* _Task input_
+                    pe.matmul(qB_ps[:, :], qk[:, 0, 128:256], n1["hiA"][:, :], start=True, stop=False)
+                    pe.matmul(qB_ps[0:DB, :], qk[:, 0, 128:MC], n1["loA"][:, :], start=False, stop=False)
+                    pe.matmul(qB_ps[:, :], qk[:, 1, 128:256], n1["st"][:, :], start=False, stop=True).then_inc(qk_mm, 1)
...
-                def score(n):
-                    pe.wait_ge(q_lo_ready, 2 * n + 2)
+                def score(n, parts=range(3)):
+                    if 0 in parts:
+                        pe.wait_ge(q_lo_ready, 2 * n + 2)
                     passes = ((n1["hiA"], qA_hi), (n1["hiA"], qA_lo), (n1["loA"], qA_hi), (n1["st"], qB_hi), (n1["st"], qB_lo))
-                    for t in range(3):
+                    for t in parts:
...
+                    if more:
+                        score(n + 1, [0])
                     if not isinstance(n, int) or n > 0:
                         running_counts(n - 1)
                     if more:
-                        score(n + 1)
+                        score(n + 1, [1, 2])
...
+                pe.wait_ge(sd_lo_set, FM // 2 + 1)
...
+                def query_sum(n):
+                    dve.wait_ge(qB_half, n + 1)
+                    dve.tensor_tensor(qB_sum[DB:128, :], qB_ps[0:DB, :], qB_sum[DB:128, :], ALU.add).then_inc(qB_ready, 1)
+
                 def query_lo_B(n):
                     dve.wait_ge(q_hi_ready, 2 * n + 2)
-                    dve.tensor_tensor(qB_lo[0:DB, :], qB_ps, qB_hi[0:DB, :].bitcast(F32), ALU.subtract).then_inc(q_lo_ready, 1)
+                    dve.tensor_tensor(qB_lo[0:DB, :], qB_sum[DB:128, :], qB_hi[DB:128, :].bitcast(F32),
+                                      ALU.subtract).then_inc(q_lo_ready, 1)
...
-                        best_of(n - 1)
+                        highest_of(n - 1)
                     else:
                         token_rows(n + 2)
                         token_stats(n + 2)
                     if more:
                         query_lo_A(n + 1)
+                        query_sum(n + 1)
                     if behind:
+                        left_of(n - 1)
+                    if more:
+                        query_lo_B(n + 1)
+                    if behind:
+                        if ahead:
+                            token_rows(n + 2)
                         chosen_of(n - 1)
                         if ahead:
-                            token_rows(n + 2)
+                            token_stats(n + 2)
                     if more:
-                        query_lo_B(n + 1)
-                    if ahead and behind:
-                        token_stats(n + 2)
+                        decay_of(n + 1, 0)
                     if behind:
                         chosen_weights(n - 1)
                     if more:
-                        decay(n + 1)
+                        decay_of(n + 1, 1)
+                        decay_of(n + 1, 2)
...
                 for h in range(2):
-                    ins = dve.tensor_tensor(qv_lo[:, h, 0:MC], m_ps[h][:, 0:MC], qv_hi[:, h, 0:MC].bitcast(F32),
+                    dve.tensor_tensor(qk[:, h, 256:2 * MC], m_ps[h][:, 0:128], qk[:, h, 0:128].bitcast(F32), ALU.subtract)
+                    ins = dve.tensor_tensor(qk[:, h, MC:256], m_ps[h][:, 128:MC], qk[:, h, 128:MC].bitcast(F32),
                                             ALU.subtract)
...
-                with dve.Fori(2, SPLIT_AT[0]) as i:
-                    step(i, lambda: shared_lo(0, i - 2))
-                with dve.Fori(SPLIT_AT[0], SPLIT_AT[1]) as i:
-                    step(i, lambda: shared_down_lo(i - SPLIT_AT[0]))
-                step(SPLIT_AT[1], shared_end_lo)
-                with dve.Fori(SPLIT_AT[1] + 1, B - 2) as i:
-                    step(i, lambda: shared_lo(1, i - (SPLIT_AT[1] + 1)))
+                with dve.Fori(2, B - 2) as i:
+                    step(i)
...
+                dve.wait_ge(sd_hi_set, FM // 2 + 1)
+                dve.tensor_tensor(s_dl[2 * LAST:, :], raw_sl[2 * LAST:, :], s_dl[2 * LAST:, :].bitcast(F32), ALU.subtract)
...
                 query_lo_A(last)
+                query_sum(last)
...
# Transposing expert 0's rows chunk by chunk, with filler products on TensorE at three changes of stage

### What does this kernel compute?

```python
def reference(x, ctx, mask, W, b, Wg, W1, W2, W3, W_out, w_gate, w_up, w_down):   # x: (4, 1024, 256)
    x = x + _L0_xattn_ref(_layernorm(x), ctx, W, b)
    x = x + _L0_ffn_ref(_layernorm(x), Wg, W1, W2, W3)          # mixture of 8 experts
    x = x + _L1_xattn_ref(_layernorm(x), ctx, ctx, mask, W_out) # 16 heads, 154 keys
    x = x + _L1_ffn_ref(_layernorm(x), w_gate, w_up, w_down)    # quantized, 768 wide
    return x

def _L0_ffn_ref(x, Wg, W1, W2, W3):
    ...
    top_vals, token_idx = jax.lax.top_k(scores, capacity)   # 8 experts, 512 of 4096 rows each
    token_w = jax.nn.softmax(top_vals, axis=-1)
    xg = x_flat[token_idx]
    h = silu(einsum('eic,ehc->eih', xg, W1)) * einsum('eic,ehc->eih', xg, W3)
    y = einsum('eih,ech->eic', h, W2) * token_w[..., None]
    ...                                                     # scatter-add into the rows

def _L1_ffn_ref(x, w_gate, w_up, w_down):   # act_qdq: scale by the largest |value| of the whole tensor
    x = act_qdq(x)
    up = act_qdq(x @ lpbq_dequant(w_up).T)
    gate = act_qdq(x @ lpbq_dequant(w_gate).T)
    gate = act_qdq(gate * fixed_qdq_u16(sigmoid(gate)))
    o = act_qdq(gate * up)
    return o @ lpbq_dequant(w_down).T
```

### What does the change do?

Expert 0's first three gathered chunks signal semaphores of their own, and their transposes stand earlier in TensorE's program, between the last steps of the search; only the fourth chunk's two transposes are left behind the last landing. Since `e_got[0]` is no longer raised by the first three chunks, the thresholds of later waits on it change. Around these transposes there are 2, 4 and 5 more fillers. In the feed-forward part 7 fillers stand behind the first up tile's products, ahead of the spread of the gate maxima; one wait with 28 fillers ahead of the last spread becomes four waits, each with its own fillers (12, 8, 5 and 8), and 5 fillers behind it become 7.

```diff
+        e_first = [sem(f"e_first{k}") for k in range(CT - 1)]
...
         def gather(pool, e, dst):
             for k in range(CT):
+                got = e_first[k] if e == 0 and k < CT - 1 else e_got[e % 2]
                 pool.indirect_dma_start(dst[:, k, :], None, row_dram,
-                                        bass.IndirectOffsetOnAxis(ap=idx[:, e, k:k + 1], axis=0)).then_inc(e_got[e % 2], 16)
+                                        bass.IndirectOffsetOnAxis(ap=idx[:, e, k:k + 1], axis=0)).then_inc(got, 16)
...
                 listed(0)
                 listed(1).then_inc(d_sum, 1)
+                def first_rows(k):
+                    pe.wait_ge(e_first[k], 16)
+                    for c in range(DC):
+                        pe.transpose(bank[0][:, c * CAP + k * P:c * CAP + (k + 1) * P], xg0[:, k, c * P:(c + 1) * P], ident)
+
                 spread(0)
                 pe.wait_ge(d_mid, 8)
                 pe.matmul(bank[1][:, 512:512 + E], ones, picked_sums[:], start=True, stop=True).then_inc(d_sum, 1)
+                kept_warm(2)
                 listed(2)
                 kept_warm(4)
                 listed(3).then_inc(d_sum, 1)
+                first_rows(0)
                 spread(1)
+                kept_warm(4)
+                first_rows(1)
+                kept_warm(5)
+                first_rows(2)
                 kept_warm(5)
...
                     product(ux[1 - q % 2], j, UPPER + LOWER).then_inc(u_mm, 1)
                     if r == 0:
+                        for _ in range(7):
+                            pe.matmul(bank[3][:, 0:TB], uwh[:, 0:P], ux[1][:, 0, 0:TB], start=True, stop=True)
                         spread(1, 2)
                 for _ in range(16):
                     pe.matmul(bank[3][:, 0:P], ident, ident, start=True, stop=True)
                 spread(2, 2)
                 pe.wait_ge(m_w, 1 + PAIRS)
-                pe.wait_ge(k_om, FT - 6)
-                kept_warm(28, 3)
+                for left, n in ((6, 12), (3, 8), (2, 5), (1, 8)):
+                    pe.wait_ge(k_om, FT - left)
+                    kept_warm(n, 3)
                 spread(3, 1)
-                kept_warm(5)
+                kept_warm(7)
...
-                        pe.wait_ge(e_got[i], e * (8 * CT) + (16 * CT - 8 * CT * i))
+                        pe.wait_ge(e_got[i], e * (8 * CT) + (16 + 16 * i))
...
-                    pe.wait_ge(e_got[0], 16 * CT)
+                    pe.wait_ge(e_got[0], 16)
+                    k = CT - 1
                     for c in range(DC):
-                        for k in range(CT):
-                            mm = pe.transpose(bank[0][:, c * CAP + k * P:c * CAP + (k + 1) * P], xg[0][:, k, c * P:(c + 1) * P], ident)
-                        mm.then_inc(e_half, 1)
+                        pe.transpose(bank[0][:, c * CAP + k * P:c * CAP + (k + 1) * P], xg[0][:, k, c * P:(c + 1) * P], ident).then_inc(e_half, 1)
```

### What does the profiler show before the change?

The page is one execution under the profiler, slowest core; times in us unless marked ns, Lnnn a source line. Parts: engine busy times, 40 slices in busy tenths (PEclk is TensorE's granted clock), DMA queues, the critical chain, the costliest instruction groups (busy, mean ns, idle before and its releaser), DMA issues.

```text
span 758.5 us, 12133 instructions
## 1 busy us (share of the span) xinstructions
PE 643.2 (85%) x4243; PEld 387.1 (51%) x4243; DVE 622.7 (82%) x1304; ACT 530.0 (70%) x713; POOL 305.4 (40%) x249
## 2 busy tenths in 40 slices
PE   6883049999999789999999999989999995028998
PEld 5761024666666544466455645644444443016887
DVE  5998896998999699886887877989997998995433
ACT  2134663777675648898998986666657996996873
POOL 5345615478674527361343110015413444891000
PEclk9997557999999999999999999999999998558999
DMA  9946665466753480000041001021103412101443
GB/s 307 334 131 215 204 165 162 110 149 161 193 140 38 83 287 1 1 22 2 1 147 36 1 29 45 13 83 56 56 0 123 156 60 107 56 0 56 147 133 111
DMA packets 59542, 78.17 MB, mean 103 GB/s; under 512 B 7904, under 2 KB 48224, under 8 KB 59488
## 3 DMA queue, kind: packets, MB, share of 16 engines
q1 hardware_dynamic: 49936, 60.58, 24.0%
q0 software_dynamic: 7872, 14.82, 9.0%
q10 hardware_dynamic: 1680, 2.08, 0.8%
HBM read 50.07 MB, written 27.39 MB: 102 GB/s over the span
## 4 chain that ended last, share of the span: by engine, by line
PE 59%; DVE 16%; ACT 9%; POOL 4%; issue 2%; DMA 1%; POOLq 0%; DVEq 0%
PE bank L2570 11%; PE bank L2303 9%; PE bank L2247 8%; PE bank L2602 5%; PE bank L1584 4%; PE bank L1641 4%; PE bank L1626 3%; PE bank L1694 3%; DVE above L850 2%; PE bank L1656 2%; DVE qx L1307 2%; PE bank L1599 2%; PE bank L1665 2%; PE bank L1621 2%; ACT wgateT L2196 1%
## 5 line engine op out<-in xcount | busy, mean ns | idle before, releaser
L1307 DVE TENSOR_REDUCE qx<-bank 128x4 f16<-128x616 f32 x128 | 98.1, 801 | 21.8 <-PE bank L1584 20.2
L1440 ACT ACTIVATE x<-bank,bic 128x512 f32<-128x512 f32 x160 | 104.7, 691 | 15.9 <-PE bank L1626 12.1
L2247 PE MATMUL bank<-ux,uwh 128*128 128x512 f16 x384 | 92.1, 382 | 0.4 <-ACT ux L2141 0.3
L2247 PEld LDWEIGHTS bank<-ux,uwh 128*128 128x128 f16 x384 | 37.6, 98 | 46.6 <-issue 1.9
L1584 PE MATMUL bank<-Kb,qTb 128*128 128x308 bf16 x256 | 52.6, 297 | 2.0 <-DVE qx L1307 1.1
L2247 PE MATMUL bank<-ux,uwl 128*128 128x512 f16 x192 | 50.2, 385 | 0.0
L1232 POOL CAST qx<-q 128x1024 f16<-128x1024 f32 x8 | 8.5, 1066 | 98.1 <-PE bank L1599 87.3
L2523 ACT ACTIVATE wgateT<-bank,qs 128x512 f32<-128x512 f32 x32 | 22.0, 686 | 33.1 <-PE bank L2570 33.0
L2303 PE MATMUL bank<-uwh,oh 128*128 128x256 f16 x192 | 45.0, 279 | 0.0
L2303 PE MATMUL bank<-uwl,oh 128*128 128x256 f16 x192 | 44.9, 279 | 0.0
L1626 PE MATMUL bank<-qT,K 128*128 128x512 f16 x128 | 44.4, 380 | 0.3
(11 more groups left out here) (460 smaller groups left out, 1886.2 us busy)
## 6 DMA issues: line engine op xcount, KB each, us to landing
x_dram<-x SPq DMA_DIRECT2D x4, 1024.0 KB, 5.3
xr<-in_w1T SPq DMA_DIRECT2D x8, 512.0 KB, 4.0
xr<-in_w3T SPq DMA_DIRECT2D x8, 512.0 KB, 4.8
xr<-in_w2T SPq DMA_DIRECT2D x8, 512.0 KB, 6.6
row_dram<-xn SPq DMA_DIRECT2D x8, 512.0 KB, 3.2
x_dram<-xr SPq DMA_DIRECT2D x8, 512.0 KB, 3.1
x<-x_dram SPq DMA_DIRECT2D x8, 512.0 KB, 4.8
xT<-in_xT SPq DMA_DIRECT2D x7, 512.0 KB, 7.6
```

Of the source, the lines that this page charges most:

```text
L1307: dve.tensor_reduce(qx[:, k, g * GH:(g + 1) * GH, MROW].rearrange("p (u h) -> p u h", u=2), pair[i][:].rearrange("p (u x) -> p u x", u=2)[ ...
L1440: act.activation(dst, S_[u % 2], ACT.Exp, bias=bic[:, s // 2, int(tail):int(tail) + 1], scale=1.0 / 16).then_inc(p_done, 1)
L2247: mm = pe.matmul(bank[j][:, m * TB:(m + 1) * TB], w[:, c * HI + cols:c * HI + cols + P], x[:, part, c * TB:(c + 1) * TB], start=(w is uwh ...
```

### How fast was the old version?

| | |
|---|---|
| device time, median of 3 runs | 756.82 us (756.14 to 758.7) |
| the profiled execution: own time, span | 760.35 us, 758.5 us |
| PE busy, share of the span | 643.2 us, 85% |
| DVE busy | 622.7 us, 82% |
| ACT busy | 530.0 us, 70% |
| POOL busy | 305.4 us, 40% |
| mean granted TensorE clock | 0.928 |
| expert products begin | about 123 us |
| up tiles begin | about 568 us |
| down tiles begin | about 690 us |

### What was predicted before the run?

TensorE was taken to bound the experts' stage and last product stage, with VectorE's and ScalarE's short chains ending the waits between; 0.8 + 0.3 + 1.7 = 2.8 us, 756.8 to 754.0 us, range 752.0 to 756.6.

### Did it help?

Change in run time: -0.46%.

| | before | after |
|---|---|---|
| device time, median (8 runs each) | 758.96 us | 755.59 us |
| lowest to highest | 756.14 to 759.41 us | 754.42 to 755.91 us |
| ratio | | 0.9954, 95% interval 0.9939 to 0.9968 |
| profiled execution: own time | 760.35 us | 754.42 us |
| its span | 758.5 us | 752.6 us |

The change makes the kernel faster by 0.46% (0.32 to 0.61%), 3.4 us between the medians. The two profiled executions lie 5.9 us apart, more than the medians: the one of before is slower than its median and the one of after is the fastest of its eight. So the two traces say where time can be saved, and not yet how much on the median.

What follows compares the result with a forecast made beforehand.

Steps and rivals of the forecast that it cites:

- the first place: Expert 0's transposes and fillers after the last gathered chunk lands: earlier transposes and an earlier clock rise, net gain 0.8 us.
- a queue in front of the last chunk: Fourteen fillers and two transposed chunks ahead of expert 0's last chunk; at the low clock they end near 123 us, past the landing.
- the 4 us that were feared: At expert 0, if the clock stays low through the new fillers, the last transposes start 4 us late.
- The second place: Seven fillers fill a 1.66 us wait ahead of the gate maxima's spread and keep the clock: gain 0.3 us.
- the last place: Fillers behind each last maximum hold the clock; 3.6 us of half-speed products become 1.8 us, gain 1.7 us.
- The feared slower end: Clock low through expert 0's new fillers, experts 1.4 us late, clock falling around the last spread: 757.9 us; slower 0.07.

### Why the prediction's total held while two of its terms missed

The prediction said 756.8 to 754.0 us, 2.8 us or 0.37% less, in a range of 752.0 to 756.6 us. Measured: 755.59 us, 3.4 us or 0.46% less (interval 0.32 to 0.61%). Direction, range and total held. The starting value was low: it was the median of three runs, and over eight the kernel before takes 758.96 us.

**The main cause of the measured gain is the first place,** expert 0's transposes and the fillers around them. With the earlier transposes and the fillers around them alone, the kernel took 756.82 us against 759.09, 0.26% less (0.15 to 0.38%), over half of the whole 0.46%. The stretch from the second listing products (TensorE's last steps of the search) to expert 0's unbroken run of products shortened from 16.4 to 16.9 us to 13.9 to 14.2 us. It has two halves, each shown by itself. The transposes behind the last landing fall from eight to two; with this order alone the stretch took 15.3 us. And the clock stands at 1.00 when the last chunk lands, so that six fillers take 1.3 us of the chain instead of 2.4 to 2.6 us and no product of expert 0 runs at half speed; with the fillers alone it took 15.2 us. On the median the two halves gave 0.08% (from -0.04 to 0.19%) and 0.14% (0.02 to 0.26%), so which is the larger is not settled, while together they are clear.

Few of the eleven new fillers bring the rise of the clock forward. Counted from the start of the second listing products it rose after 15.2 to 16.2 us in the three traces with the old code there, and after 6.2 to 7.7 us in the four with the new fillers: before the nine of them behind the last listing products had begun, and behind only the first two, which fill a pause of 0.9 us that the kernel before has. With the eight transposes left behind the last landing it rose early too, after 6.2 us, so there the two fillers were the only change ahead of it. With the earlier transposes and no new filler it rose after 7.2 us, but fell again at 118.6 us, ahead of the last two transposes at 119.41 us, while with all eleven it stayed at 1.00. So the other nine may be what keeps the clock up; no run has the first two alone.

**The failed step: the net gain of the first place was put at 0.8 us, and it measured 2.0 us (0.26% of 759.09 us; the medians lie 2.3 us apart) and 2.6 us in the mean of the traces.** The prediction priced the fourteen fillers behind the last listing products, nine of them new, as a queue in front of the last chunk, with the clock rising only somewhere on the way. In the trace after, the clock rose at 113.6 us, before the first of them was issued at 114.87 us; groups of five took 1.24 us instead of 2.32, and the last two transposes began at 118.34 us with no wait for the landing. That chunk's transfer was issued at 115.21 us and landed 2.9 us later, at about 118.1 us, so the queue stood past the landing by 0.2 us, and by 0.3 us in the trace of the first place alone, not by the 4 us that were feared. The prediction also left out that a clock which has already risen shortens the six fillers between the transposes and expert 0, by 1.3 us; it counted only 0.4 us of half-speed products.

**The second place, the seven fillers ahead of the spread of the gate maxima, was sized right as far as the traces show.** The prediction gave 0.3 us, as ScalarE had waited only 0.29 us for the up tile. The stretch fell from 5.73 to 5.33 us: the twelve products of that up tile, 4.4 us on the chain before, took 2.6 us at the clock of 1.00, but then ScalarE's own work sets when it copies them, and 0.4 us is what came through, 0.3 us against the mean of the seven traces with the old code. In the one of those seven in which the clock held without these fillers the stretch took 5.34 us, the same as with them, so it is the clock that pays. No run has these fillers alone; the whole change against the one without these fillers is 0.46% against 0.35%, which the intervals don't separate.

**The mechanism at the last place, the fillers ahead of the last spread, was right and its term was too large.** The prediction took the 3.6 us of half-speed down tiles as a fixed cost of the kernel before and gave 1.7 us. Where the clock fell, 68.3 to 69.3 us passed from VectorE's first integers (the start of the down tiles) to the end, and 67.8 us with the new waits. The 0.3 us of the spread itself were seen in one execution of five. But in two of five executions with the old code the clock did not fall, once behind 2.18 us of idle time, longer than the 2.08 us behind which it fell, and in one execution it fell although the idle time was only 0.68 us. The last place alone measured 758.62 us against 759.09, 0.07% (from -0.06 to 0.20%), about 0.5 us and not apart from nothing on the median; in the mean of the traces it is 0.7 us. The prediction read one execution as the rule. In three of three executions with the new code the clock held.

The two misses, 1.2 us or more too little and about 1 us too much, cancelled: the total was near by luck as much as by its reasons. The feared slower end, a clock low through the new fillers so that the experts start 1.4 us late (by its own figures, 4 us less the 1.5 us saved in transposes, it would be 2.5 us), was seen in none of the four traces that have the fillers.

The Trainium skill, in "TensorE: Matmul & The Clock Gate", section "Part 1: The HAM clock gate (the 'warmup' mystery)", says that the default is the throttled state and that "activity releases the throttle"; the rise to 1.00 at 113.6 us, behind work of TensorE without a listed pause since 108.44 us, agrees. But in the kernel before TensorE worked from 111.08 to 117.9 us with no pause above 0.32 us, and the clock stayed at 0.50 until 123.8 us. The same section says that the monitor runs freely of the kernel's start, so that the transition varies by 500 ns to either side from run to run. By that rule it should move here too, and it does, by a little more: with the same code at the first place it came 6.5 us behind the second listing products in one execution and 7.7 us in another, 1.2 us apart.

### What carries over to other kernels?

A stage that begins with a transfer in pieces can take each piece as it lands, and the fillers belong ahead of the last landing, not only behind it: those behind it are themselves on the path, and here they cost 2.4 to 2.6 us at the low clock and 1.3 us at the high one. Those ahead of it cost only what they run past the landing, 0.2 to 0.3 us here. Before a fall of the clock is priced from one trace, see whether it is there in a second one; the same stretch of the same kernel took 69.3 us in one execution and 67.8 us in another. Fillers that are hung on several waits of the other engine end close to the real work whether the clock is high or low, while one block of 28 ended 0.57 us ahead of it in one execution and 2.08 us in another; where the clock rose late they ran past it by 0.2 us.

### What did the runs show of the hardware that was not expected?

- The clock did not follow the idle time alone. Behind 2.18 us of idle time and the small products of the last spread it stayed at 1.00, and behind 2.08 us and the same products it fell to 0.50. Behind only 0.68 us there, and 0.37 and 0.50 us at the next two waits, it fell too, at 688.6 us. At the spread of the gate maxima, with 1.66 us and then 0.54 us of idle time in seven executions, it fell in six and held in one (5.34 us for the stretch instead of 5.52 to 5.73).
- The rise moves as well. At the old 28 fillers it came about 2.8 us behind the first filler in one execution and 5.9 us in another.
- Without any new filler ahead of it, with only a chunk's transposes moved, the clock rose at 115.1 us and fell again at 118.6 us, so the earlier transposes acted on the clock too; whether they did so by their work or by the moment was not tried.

* _Exercise details_
Restate word for word the entries above, starting at the line with "The change makes" and ending at the line with "Steps and rivals", inclusive, and no others.

* _Written solution_
The change makes the kernel faster by 0.46% (0.32 to 0.61%), 3.4 us between the medians. The two profiled executions lie 5.9 us apart, more than the medians: the one of before is slower than its median and the one of after is the fastest of its eight. So the two traces say where time can be saved, and not yet how much on the median.

What follows compares the result with a forecast made beforehand.

Steps and rivals of the forecast that it cites:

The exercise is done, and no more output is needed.